Истощение общего количества железа в организме приводит к появлению
анемического и сидеропенического синдромов (Воробьев П.А., 2001;
Погорелов В.М. и соавт., 2004).
ЖДА сопровождается снижением активности железосодержащих
окислительно-восстановительных ферментов клеток различных тканей, что
способствует развитию мышечной слабости, кардиомиопатии, вызывает
дистрофические и атрофические изменения кожи и слизистых оболочек
(Зюбина Л.Ю. и соавт., 2002; Малова Н.Е. и соав., 2002; Schaefer N. et al.,
2004; Gupta K. et al., 2006). При дефиците железа нарушается
миелинизация нервных волокон, возникают изменения в интеллектуальной
сфере (Lozoff B. et al., 2000; Algarin C. et al., 2003).
Рядом исследований установлено, что при ЖДА появляются изменения
в гуморальном и клеточном звене иммунной системы (Сафуанова Г.Ш. и
соавт. 2002, 2004; Eciz С. et al., 2005). Больные с ЖДА чаще страдают от
инфекционно-воспалительных заболеваний, принимающих у них
хроническое течение (Левина А.А. и соавт., 2001; Жданова Е.В. и соавт.,
2002; Демихов В.Г., 2003). Патогенетические механизмы этого явления до
сих пор остаются мало изученными. Учитывая, что нейтрофильные
лейкоциты играют важную и порой определяющую роль в развитии
воспалительных процессов, представляет интерес исследование
функциональной активности этих клеток при ЖДА.
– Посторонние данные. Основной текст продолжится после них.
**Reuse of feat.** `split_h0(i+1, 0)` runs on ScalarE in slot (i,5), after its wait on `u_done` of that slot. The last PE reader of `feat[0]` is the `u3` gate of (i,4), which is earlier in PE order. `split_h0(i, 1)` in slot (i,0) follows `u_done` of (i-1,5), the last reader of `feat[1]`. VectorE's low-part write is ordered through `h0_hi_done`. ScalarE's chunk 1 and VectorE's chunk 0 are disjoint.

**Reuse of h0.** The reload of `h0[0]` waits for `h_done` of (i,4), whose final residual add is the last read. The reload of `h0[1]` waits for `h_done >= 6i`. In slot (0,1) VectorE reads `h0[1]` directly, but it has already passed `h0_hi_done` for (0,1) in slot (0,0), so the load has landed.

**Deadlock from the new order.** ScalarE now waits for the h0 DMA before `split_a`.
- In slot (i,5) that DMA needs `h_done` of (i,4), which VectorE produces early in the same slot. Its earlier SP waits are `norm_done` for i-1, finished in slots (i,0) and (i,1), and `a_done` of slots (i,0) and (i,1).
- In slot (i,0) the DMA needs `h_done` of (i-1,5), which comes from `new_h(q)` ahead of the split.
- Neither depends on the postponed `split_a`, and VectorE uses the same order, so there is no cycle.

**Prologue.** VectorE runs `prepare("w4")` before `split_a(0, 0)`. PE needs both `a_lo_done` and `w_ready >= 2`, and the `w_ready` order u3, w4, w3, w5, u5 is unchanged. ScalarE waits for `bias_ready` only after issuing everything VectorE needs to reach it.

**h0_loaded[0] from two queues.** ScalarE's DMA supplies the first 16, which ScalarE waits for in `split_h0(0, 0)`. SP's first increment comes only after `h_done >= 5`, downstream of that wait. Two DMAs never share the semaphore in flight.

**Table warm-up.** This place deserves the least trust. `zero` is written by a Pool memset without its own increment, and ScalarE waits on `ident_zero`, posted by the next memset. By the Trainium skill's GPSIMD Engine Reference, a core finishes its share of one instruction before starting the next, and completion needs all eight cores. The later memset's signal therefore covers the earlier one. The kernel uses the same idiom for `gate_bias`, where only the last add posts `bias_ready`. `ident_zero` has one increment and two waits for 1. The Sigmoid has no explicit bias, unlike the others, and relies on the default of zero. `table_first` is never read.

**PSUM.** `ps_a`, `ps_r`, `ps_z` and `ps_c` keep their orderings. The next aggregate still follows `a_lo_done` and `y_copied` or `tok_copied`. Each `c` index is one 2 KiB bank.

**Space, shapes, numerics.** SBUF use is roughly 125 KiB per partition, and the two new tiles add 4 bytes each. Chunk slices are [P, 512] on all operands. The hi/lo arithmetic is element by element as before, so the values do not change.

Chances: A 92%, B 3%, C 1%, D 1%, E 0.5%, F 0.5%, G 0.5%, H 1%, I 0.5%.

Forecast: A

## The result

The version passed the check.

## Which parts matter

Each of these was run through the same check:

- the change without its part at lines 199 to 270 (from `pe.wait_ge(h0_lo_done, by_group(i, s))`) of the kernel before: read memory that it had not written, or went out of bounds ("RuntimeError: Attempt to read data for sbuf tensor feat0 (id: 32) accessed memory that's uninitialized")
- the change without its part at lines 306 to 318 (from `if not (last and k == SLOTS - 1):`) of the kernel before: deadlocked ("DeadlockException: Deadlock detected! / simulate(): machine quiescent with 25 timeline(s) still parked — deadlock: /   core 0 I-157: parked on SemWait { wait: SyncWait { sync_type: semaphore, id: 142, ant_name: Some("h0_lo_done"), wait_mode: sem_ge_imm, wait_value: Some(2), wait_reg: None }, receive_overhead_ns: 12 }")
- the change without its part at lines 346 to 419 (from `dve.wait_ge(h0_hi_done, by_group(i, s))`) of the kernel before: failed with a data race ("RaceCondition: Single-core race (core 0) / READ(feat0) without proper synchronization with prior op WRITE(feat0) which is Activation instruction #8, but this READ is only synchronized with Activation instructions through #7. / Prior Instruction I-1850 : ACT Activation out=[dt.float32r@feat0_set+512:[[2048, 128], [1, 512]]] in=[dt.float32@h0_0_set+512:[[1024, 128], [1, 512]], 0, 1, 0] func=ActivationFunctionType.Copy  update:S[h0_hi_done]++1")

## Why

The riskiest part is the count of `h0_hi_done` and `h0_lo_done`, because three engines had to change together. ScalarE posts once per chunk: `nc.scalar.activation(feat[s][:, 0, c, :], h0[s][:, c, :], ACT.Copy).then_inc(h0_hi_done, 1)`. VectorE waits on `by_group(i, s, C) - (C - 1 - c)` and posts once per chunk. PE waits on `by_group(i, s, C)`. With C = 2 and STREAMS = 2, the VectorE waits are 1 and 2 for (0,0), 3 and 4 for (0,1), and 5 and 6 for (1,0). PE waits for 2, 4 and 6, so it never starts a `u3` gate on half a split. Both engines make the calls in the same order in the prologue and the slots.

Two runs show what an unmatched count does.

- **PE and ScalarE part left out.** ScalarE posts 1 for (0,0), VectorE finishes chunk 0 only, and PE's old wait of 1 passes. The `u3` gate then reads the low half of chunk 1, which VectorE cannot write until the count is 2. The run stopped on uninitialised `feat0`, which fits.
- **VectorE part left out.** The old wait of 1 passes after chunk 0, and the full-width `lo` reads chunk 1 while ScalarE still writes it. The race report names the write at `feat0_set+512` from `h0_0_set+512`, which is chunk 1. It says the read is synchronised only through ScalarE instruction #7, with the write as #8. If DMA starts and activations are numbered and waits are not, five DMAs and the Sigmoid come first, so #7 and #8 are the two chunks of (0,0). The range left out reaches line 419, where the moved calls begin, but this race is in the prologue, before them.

Нейтрофильные лейкоциты первыми появляются в зоне повреждения
ткани (Мазинг Ю.А., 1991; Пауков В.С. и соавт., 2005). Дегрануляция
нейтрофилов с выбросом компонентов антибактериальных систем в
фагоцитарные вакуоли или внеклеточное пространство способствует
уничтожению микроорганизмов и очищению очага воспаления от
некротизированных тканей (Саркисов Д.С., Пальцын А.А., 1992; Сапрыкин
В.П., Галанкин В.Н., 1998; Faurschou M., Borregaard N., 2003; Brinkmann V.
et al., 2004).
Депрессия функциональной активности нейтрофилов приводит к
3
возникновению и прогрессированию гнойно-септических процессов
(Галанкин В.Н., Токмаков А.М., 1991; Хаитов Р.М, Пинегин Б.В, 1995; Tralau
T. et al., 2004). Исследование функционально-метаболической активности
нейтрофильных лейкоцитов крови с применением компьютерной
морфометрии клеточного изображения представляется актуальным в связи
с глобальной распространенностью железодефицитных состояний для
более глубокого понимания деятельности защитных систем организма у
больных ЖДА и в интересах дифференциальной диагностики патологии
эритрона.
Цель исследования. Выявить характерные для железодефицитной
анемии структурно-цитохимические изменения в нейтрофильных
лейкоцитах
периферической
крови,
связанные
с
нарушением
функционально-метаболической
активности
внутриклеточных
антибактериальных систем и ядерного хроматина.
Задачи исследования:
1. Выявить обусловленные дефицитом железа изменения в зернистости
нейтрофильных лейкоцитов на основе компьютерного мониторинга
цитохимических маркеров гранул: миелопероксидазы, НАДФН-оксидазы,
щелочной фосфатазы, нафтол-AS-D-хлорацетат эстеразы и неферментных
катионных белков.
2. Оценить активационный потенциал ядер нейтрофильных лейкоцитов
в периферической крови у больных ЖДА по интенсивности анизотропного
эффекта хроматина.
3. Определить изменение активности железосодержащих и не
содержащих железо компонентов антибактериальных систем нейтрофилов
в зависимости от степени тяжести ЖДА.
4. Установить характер взаимосвязи между цитохимическими признаками
функциональной активности нейтрофильных лейкоцитов крови и
показателями состояния периферического звена эритрона у больных ЖДА.
5.
Выявить
различия
структурно-цитохимических
признаков
функциональной активности нейтрофильных лейкоцитов крови у больных
с острой и хронической постгеморрагической (железодефицитной)
анемией.
Научная новизна работы:
1.
Получены
новые
данные,
характеризующие
состояние
железосодержащих
(миелопероксидаза,
НАДФН-оксидаза)
и
не
содержащих железо (щелочная фосфатаза, нафтол-АS-D-хлорацетат
4
эстераза) компонентов антибактериальных систем нейтрофилов крови у
больных с ЖДА.
2. Выявлены неизвестные ранее морфофункциональные особенности
ядер нейтрофильных лейкоцитов у больных ЖДА, связанные с
увеличением в них количества сегментов и доли гетерохроматина.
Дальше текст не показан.